Austria Tax: Detachment and transfer of intangible assets via an Austrian Societas Europaea

More companies are looking to take advantage of tax regimes in other countries. For companies specifically wishing to benefit from the favorable tax regimes for intangible assets provided by some EU Member States, Austrian tax law may greatly simplify the detachment of their intangible assets from their other assets, as well as the transfer of the intangible assets to the desired Member State.
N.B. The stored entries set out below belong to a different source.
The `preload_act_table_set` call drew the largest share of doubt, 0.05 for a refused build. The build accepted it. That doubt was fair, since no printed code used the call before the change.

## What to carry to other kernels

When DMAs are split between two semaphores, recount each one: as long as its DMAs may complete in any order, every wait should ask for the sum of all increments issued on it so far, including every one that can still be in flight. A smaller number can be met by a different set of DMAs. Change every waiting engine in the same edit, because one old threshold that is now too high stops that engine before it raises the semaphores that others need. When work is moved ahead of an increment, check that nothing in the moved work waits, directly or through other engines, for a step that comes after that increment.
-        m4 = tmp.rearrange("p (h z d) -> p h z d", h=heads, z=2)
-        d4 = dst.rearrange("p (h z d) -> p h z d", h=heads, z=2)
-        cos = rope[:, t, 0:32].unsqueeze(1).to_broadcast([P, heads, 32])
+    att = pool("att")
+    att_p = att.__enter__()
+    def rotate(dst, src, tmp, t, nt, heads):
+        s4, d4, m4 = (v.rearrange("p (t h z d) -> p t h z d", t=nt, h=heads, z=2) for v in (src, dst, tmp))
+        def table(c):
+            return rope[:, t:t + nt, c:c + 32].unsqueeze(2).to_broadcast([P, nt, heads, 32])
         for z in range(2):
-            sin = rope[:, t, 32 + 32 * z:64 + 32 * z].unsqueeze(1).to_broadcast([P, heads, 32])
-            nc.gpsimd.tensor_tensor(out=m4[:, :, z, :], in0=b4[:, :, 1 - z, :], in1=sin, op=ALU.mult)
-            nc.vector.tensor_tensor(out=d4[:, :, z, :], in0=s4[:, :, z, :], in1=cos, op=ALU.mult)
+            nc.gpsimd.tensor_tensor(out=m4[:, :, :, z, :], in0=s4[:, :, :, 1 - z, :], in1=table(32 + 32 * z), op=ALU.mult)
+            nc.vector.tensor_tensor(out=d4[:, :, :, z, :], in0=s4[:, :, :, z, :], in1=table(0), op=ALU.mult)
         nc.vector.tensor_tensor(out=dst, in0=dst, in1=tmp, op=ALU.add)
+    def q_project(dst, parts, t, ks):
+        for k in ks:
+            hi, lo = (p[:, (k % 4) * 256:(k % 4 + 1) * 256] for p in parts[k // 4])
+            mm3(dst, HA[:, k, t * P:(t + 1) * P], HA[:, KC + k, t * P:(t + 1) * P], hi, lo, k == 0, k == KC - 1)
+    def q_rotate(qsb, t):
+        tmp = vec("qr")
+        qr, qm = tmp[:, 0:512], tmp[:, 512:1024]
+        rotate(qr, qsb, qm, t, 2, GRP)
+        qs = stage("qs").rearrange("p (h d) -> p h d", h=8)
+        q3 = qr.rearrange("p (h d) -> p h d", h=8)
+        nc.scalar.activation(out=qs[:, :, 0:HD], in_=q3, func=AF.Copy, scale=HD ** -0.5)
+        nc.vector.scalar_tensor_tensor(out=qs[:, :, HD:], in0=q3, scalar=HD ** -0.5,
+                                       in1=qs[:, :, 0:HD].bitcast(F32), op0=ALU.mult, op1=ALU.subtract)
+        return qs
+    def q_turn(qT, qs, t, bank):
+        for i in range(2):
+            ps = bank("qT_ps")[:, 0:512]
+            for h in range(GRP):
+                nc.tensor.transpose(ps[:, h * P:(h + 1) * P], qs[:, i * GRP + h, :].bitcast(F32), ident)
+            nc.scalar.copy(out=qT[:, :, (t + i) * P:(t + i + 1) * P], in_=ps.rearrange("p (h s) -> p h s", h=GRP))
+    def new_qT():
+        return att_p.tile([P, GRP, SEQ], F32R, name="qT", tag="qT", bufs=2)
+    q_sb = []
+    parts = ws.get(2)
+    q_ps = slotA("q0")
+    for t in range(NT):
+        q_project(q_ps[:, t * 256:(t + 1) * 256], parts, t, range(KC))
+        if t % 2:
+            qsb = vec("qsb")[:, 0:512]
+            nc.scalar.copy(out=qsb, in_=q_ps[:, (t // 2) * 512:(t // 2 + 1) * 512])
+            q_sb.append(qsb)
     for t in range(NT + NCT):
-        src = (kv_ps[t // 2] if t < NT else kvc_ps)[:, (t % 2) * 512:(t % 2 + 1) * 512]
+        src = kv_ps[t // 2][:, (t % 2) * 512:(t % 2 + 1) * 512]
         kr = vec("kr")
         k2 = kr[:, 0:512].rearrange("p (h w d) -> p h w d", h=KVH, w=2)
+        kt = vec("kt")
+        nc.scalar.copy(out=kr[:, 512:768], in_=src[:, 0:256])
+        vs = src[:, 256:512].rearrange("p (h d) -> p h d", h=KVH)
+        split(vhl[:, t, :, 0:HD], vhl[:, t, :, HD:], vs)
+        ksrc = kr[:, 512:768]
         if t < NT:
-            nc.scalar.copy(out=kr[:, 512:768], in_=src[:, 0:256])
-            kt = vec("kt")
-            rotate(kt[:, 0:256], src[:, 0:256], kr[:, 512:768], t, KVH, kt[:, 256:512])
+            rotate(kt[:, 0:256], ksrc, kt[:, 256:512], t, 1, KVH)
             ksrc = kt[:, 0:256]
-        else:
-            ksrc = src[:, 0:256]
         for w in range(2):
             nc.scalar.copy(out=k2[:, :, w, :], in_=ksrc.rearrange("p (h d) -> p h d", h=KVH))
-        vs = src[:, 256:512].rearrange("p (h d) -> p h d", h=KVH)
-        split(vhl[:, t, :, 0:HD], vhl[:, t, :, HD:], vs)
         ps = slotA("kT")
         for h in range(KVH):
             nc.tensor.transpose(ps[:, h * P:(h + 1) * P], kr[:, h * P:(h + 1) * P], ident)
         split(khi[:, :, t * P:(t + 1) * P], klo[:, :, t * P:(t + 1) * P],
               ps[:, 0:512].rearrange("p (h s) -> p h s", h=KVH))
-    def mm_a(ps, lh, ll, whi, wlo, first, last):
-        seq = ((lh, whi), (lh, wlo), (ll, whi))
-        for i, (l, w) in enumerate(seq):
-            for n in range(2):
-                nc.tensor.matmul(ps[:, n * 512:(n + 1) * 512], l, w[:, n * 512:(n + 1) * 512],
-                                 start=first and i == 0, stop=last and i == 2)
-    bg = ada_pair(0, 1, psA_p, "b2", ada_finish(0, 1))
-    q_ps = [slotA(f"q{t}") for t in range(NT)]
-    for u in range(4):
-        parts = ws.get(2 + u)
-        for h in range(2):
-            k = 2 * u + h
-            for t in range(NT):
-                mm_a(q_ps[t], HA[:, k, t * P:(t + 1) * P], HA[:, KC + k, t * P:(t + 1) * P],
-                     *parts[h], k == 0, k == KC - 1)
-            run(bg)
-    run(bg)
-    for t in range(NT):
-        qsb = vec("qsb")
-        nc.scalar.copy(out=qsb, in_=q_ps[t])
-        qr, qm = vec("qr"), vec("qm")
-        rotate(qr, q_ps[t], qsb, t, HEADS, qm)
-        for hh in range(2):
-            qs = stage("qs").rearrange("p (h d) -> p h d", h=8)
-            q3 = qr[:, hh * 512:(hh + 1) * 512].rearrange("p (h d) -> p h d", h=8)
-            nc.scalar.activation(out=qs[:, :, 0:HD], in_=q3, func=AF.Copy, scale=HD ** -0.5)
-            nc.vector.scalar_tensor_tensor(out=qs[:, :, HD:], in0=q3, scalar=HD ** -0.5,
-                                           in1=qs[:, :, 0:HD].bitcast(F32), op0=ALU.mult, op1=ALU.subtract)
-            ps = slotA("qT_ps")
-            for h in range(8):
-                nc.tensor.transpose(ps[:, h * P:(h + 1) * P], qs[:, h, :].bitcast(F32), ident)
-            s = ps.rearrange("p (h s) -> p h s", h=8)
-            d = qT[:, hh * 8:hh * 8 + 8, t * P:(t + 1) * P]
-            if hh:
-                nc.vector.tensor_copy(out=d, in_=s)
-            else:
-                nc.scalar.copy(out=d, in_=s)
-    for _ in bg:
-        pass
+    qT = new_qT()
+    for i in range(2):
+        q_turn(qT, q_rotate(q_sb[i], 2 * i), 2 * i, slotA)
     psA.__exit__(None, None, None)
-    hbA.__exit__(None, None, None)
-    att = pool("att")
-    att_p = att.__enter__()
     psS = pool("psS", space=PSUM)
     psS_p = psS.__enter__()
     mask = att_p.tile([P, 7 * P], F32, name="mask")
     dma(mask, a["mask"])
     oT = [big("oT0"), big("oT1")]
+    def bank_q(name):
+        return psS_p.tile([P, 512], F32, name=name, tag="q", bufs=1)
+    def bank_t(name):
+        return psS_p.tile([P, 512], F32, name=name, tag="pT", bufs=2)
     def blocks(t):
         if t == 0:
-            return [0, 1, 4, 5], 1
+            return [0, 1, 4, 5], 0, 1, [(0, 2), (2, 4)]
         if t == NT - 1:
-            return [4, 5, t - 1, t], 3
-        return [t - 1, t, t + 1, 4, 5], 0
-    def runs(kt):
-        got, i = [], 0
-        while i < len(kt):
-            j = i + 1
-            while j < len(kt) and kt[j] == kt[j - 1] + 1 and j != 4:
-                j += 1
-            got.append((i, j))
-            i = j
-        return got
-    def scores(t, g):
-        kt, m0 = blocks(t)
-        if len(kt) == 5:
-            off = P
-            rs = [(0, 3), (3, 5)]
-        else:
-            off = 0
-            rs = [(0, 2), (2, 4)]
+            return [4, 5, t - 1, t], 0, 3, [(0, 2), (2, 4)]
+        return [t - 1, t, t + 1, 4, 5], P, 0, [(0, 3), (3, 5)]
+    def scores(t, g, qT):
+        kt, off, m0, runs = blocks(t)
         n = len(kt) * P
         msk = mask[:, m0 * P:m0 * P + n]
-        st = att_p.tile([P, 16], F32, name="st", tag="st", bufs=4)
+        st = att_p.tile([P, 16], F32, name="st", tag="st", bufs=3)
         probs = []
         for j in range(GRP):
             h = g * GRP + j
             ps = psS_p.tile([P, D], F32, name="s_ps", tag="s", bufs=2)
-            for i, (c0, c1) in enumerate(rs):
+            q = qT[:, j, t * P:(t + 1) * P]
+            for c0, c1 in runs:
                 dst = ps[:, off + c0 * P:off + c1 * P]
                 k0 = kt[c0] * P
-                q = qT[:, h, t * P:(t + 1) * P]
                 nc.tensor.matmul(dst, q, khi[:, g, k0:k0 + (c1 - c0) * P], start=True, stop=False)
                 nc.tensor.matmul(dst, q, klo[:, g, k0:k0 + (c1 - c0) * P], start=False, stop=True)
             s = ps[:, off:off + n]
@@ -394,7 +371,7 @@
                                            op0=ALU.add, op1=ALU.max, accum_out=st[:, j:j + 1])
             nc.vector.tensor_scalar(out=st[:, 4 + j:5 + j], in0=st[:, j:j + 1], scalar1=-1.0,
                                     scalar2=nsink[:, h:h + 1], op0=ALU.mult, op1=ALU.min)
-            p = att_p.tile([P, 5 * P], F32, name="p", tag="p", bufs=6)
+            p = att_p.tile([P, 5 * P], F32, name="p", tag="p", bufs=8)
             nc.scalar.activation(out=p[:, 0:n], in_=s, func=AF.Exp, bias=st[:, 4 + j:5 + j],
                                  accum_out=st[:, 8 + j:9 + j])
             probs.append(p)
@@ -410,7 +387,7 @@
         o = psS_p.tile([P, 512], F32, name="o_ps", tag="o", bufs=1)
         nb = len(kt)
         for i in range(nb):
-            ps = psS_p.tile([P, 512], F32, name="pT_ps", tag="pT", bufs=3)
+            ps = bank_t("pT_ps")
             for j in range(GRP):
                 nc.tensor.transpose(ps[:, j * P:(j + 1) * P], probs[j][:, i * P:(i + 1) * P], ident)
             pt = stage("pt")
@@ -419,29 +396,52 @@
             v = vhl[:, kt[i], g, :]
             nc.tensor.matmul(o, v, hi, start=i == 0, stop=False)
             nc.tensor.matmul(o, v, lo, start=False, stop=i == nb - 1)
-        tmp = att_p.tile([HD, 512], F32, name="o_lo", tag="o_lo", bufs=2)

Where the company concerned is an EU company that does not already have its seat in Austria, the most efficient way for it to transfer its seat to Austria is first to convert its legal form into that of a Societas Europaea (SE) in its state of residence. (The SE is a legal form for public corporations in the EU, to which extensively harmonized provisions in the field of company law apply.) The SE's seat then has to be transferred to Austria for the Austrian company law provisions covering split-offs to apply. Under the EC Merger Directive, such a transfer does not trigger taxation of the SE's hidden reserves in the exit state. Because the SE regulations require an SE's effective place of management to be located in the Member State where the SE's registered office is located, the transfer of an SE's seat necessarily also entails the transfer of its residence for tax purposes.

Once the SE's seat and tax residence are transferred to Austria, its intangible assets must be detached from its other assets. The Merger Directive applies only to operations where the transferred assets and liabilities remain effectively connected with a permanent establishment of the receiving company in the Member State of the transferring company (the "branch requirement"). Austrian tax law, however, is more generous than the Merger Directive and does not impose this branch requirement; it is only required that the assets and liabilities that are transferred qualify as "a branch of operations." Thus a tax-neutral split-off can be effected in which the SE transfers a branch of its activity without the intangible assets to another Austrian company. At a later point in time, the receiving company can, for example, be merged into a group company in the exit state where the SE was initially resident without triggering taxation of the hidden reserves. After the split-off, the SE has, in essence, no assets other than the intangible assets. This smooth detachment of the intangible assets is possible because, as already noted, Austrian tax law, unlike that of most other countries, does not contain the branch requirement.

As a final step, the SE's seat and tax residence are transferred to a Member State with a favorable tax regime for intangible assets. Again, the transfer of the SE's tax residence will not trigger exit taxation in Austria pursuant to the Merger Directive.